葉酸を働かせる鍵はビタミンB6・B12との連携
葉酸は単独で働くわけではありません。悪役であるホモシステインを無害化し、赤ちゃんの細胞分裂に必須なメチル基を供給するためには、ビタミンB6とB12の助けが不可欠です 。
・B12がホモシステインをリサイクル: ビタミンB12は、ホモシステインをメチオニンへと戻す代謝をサポートします 。実際に、葉酸とビタミンB12の両方を高く保つことで、体外受精における出生率が向上したという驚きのデータもあります 。
・B6が別の排出ルートを作る: ビタミンB6は、ホモシステインをシスタチオンへと代謝して排出する経路を支えます 。

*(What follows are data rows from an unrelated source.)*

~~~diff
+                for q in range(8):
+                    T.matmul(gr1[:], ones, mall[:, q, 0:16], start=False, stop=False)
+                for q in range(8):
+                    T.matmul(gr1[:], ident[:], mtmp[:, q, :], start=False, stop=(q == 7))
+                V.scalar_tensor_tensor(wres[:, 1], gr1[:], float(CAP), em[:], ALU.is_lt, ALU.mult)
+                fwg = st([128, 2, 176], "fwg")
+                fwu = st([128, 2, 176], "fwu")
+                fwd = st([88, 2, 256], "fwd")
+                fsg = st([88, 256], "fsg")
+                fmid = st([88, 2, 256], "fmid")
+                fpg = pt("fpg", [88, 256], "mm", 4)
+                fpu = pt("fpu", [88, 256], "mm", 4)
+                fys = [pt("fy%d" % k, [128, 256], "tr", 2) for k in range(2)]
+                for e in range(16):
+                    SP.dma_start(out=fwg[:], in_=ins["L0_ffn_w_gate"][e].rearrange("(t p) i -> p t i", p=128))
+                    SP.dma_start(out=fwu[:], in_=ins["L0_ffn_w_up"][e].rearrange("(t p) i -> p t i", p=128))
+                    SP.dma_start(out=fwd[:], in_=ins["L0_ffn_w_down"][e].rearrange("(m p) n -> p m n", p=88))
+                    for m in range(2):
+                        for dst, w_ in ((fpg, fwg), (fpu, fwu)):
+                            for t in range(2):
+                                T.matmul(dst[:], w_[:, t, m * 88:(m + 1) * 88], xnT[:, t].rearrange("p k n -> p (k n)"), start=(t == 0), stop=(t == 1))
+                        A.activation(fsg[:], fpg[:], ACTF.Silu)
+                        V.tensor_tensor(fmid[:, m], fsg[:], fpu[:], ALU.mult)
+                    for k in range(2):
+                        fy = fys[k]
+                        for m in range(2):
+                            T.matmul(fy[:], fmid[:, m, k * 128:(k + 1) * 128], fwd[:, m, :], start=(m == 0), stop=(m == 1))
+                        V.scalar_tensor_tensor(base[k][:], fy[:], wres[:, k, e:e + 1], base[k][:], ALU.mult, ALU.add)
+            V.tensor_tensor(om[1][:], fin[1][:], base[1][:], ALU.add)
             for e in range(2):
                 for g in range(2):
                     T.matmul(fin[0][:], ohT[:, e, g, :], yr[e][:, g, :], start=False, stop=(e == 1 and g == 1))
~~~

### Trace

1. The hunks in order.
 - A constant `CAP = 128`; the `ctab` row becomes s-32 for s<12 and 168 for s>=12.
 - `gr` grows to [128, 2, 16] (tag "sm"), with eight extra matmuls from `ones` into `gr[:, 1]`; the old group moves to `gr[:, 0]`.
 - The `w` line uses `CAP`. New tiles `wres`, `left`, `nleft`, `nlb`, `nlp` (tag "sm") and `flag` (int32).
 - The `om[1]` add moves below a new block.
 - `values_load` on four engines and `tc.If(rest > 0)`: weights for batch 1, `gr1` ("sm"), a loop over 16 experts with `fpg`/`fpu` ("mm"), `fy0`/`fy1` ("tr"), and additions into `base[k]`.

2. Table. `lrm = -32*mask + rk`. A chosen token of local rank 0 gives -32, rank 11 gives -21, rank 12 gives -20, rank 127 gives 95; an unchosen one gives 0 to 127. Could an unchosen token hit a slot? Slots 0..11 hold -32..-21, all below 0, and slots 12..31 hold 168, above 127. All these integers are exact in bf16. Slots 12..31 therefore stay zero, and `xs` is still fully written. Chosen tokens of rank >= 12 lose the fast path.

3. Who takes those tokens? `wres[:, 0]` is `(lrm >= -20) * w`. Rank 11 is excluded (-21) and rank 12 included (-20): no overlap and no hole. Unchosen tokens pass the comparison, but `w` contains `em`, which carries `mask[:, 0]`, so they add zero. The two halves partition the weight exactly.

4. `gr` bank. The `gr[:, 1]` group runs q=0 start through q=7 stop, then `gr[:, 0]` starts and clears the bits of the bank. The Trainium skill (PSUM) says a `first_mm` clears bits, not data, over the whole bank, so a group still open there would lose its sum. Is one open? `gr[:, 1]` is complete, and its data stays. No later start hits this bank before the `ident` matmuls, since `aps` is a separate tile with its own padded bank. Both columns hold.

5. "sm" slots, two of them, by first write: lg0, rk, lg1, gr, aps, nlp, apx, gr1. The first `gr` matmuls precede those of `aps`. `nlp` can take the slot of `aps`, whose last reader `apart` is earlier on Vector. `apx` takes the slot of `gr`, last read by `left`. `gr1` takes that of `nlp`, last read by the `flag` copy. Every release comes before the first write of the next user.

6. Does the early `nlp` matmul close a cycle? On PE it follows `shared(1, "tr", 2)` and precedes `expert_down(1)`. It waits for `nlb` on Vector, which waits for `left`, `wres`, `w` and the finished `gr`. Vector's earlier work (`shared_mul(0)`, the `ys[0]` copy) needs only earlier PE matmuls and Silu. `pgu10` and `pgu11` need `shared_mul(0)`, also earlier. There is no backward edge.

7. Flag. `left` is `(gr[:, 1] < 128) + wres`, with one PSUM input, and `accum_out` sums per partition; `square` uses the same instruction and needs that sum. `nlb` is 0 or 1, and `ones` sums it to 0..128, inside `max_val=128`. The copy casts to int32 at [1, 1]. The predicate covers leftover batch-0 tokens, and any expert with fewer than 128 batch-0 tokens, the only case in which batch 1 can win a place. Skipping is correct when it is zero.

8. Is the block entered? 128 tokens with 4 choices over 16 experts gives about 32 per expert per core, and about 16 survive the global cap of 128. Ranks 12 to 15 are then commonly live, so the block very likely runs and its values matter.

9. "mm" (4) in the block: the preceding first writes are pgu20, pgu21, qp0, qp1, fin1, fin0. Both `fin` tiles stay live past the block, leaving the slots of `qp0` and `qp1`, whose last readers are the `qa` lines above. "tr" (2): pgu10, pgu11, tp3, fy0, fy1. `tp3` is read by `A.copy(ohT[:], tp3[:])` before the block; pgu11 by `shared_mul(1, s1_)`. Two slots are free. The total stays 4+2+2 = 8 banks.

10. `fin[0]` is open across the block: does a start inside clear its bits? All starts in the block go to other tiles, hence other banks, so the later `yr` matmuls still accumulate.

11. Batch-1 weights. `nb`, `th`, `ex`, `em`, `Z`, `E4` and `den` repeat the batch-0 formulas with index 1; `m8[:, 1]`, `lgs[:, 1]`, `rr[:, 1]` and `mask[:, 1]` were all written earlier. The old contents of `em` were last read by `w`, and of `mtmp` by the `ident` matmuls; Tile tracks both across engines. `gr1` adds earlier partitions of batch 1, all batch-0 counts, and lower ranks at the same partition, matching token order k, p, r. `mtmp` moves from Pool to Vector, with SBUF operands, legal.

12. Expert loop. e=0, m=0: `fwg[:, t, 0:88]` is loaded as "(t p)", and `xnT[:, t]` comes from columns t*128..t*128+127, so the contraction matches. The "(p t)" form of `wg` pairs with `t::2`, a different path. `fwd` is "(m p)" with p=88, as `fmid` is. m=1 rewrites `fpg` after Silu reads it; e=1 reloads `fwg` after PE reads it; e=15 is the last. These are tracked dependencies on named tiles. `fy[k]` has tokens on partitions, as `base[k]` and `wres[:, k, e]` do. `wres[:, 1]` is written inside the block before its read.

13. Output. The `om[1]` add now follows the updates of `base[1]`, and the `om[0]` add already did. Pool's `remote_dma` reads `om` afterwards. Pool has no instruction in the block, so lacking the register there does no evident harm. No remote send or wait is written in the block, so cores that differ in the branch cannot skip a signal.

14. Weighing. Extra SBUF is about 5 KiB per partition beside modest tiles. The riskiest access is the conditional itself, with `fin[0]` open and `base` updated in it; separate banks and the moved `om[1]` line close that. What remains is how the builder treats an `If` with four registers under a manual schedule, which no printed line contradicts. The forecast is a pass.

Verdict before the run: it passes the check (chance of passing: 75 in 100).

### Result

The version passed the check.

・DNAメチル化の正常化: これらのビタミンB群が揃うことで、胎児の発育に必須なDNAメチル化が正常に行われます 。
男性の葉酸摂取が精子の質を変える
「葉酸は女性が飲むもの」という認識は、過去のものになりつつあります 。男性にとっても、葉酸は強力な抗酸化物質として極めて重要です 。
・酸化ストレスからの保護: 喫煙や肥満、ストレスによる酸化ストレスは精子DNAを損傷させますが、葉酸や亜鉛はそのダメージを軽減させます 。
・治療成績の向上: 葉酸と亜鉛を含有するサプリメントを3ヶ月以上摂取した男性において、精子の質が改善し、胚盤胞発生率や臨床妊娠率が向上したという研究データがあります 。
・カップルでの重要性: 母親が葉酸を摂っていても、父親が喫煙を続けていると赤ちゃんの先天異常リスクに対する予防効果が十分に発揮されない可能性もあり、カップルで取り組むことが推奨されます 。
目標は400㎍?それとも800㎍?
厚生労働省の基準では、妊活中の女性はサプリメントから400㎍/日の摂取が推奨されていますが、不妊治療の現場ではさらなる増量が検討されることもあります 。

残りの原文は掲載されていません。